Title

Technologies of representation: Fields of rhetorical action in transnational feminist encounters

Date of Award

2005

Degree Type

Dissertation

Degree Name

Doctor of Philosophy (PhD)

Department

Writing Program

Advisor(s)

Eileen E. Schell

Keywords

Circulation, Digital texts, Technologies, Rhetorical action, Transnational, Feminist encounters

Subject Categories

Rhetoric and Composition

Abstract

In this dissertation, I examine how websites function as global fields of rhetorical action for feminist activism across geopolitical, cultural, and economic borders. I begin by defining the term global fields of rhetorical action and explicating its usefulness for rhetorical scholars through an analysis of the digital circulation of a debate between two feminist organizations. From this analysis, I then demonstrate the exigence for feminist rhetoricians to develop alternative conceptual and methodological frameworks that place our work in a global sphere and account for the transformation of rhetorical action through digital technology. I propose a new methodology--- rhetorical genealogy ---that examines digital texts as both historical and ephemeral, one that specifically focuses on the circulation and consumption of digital texts. I demonstrate the efficacy of this new methodology through an extended analysis of the circulation and consumption of the digital representations of Palestinian women produced by the Women's Affairs Technical Committee , an organization of Palestinian women working within a geopolitical site of conflict.

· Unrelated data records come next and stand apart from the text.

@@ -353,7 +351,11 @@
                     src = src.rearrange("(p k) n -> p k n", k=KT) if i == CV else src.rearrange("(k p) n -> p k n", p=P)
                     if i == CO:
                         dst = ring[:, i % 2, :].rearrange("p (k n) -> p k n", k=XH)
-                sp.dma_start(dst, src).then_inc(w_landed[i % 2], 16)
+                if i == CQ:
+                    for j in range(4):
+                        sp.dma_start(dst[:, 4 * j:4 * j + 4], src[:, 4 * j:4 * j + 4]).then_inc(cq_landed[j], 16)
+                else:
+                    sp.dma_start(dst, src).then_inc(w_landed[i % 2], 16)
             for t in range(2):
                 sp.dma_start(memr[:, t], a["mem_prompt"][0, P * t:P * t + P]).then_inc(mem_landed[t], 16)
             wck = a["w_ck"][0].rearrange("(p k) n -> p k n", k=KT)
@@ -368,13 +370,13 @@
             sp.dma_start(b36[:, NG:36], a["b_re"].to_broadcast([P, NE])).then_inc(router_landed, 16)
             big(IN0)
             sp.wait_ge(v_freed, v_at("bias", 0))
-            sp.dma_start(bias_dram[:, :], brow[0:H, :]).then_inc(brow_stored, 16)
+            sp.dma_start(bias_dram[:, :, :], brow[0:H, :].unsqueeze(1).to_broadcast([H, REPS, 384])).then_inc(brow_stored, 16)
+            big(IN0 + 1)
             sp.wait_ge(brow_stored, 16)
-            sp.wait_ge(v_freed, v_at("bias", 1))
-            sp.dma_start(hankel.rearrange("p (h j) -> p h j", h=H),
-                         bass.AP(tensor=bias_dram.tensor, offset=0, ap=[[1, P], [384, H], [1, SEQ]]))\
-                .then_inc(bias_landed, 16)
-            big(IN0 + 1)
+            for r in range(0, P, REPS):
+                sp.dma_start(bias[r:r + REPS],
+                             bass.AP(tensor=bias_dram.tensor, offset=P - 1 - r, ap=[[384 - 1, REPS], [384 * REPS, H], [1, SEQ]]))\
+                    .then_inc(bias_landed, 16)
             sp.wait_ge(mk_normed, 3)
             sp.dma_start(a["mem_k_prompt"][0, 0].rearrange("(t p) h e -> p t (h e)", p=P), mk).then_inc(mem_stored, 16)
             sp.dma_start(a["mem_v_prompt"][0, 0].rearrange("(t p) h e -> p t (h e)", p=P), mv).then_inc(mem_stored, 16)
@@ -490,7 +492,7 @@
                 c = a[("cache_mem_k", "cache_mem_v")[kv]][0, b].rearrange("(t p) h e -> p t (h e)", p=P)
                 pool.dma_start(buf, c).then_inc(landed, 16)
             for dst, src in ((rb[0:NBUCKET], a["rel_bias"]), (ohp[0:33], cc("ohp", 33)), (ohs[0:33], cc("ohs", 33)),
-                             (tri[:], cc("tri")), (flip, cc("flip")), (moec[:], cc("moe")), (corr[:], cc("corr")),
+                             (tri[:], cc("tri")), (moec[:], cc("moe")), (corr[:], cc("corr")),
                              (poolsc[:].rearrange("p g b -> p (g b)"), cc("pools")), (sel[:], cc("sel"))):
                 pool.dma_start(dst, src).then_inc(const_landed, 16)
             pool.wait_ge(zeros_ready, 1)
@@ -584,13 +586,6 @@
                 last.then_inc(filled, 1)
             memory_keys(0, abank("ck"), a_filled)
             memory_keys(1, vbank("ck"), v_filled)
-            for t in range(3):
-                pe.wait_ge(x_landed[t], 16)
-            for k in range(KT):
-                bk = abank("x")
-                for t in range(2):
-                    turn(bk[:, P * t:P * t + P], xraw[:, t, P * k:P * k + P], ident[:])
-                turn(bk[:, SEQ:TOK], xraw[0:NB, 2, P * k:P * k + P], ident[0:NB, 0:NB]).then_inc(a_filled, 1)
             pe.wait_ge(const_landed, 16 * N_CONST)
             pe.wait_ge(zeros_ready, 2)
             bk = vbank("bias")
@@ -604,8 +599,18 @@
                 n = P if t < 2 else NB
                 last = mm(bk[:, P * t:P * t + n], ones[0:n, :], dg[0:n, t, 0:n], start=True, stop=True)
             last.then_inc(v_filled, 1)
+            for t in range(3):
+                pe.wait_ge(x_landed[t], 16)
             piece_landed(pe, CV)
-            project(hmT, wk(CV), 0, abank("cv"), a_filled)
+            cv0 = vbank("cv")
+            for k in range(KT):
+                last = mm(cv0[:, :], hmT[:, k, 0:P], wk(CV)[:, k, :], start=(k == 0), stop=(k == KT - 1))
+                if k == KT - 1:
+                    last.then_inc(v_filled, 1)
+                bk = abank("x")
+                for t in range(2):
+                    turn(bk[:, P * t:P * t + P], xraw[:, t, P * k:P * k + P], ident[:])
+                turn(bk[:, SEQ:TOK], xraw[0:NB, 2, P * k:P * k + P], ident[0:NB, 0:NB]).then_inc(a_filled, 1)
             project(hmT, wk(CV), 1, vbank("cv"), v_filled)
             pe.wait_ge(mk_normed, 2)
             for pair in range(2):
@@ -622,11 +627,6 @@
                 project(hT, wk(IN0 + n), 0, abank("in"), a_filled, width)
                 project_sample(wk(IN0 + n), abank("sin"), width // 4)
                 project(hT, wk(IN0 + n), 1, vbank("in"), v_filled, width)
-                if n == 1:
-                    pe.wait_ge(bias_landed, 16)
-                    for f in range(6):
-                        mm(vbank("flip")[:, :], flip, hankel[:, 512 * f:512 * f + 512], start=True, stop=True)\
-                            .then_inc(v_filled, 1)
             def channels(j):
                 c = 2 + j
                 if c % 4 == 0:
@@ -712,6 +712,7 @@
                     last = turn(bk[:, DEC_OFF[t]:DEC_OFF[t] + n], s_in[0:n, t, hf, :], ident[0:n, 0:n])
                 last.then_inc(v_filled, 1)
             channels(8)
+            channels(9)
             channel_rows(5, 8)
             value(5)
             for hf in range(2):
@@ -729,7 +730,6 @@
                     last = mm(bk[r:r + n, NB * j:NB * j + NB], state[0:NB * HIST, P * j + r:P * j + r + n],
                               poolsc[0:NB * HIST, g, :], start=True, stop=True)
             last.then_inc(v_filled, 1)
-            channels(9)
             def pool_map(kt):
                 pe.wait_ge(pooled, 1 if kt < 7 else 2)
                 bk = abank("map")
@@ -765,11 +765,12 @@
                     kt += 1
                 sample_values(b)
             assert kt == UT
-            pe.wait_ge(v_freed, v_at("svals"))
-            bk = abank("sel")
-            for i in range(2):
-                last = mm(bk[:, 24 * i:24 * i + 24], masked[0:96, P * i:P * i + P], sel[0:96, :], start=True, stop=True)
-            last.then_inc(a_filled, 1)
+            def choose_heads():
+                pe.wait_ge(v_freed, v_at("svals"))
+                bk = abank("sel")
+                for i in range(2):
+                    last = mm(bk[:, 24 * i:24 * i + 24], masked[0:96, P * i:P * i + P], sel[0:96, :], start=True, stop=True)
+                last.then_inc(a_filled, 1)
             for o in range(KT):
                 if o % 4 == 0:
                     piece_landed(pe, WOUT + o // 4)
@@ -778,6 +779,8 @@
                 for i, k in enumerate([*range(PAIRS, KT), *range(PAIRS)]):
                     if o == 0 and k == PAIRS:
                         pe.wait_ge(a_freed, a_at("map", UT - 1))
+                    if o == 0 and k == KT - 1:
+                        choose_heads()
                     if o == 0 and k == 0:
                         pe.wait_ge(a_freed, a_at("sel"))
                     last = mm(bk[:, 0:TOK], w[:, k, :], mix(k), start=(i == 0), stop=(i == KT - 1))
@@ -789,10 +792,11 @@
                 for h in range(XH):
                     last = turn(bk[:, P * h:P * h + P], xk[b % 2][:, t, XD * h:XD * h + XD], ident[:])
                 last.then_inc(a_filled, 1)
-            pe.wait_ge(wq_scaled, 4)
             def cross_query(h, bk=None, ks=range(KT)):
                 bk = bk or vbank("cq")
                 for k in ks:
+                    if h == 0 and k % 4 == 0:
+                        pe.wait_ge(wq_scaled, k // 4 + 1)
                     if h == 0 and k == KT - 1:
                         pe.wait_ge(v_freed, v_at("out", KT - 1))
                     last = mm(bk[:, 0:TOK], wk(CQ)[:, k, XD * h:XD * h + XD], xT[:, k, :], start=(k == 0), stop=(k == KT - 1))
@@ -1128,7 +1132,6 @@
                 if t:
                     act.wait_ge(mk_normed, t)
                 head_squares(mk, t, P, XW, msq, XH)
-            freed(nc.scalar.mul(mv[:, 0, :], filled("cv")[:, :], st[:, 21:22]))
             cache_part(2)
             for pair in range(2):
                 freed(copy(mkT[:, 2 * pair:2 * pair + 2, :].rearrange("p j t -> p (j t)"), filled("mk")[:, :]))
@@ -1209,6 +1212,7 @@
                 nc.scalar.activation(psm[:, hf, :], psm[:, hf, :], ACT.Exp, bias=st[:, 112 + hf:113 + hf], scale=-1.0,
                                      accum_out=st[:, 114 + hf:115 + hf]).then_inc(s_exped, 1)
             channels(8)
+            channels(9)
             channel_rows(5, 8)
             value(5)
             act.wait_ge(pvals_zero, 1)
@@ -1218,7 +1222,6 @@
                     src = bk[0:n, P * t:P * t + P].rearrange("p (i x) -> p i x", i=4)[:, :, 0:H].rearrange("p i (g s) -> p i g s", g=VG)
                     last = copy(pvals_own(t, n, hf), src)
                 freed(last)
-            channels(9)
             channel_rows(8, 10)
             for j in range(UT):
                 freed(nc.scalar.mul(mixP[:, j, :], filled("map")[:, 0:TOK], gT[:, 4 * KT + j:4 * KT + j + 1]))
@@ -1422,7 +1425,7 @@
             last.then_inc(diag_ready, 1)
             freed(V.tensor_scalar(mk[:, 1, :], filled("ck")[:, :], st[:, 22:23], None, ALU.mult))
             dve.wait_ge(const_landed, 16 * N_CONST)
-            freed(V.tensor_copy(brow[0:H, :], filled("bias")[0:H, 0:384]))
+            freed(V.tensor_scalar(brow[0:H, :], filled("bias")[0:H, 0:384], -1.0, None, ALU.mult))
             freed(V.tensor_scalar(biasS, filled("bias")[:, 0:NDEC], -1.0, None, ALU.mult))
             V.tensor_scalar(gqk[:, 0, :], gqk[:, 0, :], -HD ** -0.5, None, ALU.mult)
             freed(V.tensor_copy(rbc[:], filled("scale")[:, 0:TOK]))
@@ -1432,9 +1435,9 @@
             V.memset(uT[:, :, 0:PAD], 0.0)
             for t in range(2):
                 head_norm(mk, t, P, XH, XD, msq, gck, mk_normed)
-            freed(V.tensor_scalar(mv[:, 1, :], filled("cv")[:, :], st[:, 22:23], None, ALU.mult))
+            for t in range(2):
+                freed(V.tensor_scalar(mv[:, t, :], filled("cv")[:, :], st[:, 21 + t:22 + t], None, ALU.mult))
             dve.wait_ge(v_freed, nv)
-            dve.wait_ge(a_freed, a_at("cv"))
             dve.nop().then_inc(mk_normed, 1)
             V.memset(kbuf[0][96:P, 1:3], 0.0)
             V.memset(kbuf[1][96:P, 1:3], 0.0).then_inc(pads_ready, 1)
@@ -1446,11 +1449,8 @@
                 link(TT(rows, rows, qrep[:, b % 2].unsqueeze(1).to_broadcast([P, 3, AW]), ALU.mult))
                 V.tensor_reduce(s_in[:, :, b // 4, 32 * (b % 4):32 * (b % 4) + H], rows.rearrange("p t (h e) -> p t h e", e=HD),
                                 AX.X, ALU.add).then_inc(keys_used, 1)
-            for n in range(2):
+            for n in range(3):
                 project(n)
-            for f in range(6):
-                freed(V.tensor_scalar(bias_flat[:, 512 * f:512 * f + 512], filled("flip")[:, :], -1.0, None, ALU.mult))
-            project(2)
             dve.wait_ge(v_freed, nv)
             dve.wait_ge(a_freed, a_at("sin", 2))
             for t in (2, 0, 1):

A rhetorical genealogy of this website reveals the ways in which digital representations are acted upon by mainstream and feminist audiences in the U.S. as they travel through multiple fields of rhetorical action. This analysis extends and complicates Kenneth Burke's rhetorical concepts of identification and difference by employing transnational feminist Sara Ahmed's stranger theory and technology theorist Paul Virilio's theory of real-time to reveal the transformation of identification and difference in transnational digital rhetorics and contexts. I argue that rhetorical scholars must broaden our understanding of rhetorical action to account for both the global and digital transformation of local, regional, and global relations of power.